**EXERCISE DESCRIPTION**
In the records below, find each line holding the word "score" and copy it.

== SUPPLIED INFORMATION ==

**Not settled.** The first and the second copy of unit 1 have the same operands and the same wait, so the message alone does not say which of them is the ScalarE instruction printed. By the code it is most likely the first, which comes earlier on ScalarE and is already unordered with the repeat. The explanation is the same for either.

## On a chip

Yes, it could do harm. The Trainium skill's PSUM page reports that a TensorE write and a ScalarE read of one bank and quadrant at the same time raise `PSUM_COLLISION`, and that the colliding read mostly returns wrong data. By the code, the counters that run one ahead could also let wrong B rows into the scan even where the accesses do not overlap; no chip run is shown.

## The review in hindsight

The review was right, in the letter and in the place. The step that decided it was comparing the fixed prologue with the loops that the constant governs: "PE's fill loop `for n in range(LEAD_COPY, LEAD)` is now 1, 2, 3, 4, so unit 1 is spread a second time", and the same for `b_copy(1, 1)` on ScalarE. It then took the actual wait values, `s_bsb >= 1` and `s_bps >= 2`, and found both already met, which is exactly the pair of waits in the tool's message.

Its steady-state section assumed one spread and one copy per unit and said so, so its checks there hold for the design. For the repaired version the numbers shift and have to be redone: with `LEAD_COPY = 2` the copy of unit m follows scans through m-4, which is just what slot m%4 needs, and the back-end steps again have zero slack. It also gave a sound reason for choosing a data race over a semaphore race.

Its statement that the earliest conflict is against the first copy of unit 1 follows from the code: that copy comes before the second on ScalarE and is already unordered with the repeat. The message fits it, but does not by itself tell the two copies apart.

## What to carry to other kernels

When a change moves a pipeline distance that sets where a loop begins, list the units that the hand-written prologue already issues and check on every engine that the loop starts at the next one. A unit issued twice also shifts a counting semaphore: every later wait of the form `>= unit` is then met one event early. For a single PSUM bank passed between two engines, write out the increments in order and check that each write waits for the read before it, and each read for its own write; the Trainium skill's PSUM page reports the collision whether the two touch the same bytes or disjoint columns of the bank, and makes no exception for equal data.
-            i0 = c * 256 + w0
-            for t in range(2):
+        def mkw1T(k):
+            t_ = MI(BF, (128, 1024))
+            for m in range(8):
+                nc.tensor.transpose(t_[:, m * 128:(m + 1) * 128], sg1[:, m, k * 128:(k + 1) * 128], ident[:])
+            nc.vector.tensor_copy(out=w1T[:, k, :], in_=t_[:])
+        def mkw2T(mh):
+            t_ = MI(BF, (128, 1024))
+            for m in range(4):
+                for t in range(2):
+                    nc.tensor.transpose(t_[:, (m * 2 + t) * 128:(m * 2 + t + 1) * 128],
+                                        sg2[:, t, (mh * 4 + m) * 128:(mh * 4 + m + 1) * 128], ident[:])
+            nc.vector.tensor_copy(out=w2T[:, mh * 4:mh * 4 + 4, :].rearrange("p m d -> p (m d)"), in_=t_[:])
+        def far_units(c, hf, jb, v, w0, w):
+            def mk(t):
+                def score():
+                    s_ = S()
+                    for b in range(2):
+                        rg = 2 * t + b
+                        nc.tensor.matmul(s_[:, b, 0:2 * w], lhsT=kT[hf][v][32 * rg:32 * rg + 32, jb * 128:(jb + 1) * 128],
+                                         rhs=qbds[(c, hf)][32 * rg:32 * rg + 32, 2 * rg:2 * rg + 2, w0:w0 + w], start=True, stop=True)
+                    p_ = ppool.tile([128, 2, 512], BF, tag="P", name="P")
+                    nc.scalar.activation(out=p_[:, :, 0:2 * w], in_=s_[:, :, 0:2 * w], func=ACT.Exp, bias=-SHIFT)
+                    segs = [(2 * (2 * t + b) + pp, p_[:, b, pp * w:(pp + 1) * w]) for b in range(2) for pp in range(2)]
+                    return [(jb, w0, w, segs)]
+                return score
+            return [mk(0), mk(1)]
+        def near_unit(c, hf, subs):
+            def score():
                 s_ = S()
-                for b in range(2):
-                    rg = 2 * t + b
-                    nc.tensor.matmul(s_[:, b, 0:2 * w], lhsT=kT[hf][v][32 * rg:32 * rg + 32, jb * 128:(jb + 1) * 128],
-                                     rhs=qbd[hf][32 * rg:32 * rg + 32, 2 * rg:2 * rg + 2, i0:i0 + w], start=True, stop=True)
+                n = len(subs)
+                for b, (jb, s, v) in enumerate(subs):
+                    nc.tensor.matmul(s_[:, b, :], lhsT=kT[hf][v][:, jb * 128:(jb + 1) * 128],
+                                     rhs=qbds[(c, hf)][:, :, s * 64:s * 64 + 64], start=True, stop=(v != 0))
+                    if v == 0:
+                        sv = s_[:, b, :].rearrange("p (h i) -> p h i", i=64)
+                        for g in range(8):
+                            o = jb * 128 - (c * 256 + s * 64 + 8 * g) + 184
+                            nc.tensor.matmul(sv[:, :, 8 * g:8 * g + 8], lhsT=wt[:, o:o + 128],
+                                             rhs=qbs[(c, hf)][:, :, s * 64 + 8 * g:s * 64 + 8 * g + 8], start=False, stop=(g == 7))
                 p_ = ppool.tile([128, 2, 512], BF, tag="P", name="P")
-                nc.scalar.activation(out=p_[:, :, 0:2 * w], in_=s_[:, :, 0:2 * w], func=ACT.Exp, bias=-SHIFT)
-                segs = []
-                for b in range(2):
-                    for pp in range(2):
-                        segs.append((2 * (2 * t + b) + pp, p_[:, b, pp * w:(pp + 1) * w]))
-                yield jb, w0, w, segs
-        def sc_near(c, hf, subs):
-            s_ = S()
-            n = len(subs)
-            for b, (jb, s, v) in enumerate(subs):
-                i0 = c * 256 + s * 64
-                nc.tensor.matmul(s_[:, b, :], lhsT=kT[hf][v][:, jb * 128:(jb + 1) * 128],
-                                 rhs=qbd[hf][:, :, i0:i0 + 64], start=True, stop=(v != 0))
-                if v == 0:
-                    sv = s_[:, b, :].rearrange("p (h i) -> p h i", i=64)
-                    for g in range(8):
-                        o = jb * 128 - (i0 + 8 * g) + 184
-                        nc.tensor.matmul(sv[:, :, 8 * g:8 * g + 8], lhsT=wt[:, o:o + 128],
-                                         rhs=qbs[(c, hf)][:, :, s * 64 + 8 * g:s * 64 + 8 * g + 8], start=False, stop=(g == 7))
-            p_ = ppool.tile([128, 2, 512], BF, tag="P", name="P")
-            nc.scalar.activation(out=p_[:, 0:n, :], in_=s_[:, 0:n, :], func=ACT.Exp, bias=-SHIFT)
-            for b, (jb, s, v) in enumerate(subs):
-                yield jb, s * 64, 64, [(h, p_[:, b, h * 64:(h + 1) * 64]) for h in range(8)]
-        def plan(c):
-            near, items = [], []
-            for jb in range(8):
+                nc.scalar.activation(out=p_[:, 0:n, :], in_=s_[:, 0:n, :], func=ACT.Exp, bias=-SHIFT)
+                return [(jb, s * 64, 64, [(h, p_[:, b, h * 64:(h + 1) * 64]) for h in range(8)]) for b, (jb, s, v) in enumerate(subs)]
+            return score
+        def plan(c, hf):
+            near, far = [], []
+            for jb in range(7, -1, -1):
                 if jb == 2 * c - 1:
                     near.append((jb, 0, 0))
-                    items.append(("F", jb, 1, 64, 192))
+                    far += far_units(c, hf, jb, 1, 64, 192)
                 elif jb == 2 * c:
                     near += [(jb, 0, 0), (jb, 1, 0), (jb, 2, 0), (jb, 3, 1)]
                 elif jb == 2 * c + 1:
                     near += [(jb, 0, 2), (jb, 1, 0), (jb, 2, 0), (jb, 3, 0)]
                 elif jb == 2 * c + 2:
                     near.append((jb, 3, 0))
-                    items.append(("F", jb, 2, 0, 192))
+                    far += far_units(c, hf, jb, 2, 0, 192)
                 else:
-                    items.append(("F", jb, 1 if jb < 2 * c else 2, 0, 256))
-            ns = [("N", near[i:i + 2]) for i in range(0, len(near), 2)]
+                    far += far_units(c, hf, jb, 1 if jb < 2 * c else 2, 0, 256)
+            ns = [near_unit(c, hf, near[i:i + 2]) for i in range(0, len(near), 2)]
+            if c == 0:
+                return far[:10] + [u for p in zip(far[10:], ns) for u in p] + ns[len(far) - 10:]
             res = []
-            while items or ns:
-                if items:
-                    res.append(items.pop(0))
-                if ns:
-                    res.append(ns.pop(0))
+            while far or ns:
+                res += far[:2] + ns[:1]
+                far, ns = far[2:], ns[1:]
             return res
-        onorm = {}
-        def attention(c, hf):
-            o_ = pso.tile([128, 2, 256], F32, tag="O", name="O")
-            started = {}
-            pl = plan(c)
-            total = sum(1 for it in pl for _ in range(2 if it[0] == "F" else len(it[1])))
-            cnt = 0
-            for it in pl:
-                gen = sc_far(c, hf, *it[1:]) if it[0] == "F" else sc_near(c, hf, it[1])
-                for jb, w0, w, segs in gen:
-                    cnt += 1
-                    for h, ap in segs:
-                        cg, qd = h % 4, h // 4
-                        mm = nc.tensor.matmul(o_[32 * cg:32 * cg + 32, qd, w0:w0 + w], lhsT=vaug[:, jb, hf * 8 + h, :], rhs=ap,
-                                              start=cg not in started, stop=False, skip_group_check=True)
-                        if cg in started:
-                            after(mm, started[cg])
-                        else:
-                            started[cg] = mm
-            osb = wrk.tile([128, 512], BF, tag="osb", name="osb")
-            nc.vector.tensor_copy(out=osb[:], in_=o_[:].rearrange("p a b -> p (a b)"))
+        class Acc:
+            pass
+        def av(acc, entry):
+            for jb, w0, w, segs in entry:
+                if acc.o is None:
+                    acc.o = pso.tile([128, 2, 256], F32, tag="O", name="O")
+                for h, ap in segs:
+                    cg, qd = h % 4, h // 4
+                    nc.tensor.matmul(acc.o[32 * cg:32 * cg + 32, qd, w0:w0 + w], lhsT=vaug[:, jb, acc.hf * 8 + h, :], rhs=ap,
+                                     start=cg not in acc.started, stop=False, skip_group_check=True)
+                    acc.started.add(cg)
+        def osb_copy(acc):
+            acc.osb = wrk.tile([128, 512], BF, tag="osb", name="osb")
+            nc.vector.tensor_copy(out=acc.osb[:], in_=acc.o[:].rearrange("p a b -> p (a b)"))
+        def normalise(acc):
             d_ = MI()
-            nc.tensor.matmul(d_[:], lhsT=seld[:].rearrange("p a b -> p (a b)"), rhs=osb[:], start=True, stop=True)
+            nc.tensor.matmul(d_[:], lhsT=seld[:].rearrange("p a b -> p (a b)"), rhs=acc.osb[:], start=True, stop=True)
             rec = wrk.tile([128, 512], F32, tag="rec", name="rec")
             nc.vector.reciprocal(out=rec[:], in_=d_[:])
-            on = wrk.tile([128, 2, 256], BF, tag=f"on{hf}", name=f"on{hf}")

===

**EXERCISE OUTPUT**
+                def score():
+                return score
+            def score():
+            return score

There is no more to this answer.